Temperature Resistance
Different materials respond differently to temperature changes:
- Operating temperatures – The fastener should maintain its structural integrity and mechanical properties within the temperature range of its operating environment. Some materials lose strength at high temperatures, while others may become brittle at low temperatures.
- Thermal expansion considerations – Materials expand and contract with temperature changes. The fastener material should have a similar coefficient of thermal expansion to the materials it is fastening to avoid loosening or failure due to temperature fluctuations.
Cost and Availability
The practical considerations of cost and availability cannot be ignored:
- Material cost – High-performance materials often come at a higher cost. The material choice for fasteners may thus need to strike a balance between performance and cost.
- Manufacturing availability – Some high-performance materials may be more difficult to source or have longer lead times. This could impact project timelines and needs to be considered in the selection process.
Specific Application Requirements
The specific application can dictate additional requirements:
- Weight considerations – For weight-sensitive applications (like aerospace), lighter materials may be preferred, even if they come at a higher cost.
- Electrical conductivity – In electrical systems, the fastener material may need to be a good electrical conductor or, conversely, an insulator.

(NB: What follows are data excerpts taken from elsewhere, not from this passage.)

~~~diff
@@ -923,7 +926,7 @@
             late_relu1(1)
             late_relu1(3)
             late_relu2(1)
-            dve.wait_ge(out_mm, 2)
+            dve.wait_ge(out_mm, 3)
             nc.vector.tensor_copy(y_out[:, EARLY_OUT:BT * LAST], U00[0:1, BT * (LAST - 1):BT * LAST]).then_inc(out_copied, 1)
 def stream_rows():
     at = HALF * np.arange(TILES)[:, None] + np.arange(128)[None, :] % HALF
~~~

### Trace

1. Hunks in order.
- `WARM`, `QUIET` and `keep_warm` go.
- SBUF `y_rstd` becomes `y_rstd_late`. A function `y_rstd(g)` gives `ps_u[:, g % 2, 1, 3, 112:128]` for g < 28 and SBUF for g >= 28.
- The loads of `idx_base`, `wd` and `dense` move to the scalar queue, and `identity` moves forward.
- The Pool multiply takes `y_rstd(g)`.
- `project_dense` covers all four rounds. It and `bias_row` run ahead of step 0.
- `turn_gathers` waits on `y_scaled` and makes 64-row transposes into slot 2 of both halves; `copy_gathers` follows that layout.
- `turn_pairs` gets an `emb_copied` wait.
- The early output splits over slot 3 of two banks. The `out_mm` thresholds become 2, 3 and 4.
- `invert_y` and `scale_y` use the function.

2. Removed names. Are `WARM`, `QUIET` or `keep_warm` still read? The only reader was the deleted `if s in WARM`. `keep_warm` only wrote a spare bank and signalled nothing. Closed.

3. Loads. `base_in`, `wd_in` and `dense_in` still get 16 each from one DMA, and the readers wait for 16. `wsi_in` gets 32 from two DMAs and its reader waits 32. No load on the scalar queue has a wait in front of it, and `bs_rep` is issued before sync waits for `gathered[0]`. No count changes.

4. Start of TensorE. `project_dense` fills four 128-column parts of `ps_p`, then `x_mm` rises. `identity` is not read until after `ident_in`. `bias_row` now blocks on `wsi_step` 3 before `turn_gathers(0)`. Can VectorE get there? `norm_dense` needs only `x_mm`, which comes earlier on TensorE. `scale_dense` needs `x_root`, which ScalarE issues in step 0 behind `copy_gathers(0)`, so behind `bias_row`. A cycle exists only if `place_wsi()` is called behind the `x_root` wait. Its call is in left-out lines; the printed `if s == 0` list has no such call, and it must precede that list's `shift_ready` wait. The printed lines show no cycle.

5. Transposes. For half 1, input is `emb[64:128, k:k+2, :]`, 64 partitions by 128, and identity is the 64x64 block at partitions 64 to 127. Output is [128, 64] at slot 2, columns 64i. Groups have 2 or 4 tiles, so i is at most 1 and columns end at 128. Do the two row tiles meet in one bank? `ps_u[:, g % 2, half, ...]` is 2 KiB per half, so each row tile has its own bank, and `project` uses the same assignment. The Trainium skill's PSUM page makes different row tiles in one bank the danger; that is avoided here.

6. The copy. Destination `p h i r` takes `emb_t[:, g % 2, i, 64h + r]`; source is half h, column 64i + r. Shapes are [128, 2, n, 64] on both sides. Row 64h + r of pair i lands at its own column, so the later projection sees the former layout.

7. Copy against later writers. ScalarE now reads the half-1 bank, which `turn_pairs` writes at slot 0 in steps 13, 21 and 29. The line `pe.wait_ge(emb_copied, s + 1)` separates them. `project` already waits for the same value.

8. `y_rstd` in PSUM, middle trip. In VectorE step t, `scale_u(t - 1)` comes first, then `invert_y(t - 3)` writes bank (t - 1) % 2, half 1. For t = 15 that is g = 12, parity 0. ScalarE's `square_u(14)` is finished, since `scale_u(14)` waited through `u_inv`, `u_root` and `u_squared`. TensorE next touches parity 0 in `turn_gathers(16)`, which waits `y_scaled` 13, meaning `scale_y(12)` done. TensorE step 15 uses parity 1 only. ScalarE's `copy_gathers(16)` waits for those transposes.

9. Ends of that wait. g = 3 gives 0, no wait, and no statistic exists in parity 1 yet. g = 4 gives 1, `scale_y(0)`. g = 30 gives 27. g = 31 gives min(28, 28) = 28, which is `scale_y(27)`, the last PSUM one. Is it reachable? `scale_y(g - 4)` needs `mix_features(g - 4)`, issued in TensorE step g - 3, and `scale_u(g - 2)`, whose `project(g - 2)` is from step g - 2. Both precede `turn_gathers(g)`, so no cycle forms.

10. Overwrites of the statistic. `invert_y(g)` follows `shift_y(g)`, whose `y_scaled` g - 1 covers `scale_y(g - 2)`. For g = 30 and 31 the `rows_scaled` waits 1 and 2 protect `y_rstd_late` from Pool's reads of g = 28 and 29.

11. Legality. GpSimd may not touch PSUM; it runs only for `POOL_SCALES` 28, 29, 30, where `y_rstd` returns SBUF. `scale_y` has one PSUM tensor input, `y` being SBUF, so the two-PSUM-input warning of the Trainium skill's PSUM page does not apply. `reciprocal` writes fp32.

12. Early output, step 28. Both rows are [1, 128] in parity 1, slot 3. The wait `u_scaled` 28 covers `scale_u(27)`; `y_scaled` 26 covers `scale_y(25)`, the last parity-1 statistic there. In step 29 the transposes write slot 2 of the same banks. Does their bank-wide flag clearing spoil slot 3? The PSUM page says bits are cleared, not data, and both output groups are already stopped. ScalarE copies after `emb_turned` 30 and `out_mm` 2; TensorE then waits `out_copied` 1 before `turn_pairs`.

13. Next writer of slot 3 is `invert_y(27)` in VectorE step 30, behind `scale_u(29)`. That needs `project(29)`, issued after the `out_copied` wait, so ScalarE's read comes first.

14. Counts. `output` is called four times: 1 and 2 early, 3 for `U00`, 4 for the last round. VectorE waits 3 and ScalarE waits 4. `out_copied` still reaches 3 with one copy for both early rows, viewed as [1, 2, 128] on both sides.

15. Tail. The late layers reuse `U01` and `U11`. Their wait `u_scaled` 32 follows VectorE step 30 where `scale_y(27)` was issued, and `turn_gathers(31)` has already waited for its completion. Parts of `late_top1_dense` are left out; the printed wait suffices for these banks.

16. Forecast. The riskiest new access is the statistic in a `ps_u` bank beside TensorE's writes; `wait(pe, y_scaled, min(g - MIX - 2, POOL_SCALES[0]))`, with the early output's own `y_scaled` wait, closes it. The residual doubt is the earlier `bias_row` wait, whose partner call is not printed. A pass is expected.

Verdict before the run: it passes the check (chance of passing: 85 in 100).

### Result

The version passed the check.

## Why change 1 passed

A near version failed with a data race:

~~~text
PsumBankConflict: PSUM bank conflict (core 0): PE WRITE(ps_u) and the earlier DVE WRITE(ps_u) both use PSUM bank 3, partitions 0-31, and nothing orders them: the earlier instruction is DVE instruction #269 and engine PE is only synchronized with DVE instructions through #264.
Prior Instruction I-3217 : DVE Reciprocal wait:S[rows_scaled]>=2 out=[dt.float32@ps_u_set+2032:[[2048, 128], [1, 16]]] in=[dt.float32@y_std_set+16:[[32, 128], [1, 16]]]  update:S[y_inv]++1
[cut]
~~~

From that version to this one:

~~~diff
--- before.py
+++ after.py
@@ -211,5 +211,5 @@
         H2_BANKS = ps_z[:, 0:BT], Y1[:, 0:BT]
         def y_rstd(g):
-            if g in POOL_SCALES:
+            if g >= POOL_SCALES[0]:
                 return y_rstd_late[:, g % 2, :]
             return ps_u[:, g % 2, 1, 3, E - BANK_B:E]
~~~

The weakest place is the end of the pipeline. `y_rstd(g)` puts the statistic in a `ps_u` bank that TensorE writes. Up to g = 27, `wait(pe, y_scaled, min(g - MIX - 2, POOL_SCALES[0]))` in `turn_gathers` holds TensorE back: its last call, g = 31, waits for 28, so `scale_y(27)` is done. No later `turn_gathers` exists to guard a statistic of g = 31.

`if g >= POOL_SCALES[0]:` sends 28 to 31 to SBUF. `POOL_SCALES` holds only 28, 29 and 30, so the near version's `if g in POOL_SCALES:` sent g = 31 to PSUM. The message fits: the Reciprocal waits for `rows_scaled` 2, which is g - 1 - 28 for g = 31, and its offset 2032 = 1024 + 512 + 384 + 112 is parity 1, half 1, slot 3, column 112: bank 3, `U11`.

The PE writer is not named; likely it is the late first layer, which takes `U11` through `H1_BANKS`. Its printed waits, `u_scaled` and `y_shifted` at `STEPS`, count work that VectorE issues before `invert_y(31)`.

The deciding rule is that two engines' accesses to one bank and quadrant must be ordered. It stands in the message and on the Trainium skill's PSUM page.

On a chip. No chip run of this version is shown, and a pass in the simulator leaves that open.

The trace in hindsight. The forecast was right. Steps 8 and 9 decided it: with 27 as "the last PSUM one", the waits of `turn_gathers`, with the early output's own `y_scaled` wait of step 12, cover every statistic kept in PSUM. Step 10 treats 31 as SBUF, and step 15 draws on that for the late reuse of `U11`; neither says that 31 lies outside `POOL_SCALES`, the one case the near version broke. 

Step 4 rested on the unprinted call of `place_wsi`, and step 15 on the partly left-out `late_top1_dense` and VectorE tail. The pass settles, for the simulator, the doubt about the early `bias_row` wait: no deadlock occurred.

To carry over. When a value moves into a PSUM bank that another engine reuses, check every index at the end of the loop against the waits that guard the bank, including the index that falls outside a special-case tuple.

- Magnetic properties – In applications sensitive to magnetic fields (like MRI machines), non-magnetic materials will be necessary.
All these factors need to be meticulously considered and balanced to select the right material for your fasteners, ensuring the safety, longevity, and optimal performance of the application.
Choosing the right alloy for the job
Choosing the right alloy for your fasteners is a critical decision with far-reaching implications. It is not only about the inherent properties of the materials but also about the interaction of the fasteners with their surrounding environment and their performance under expected operating conditions.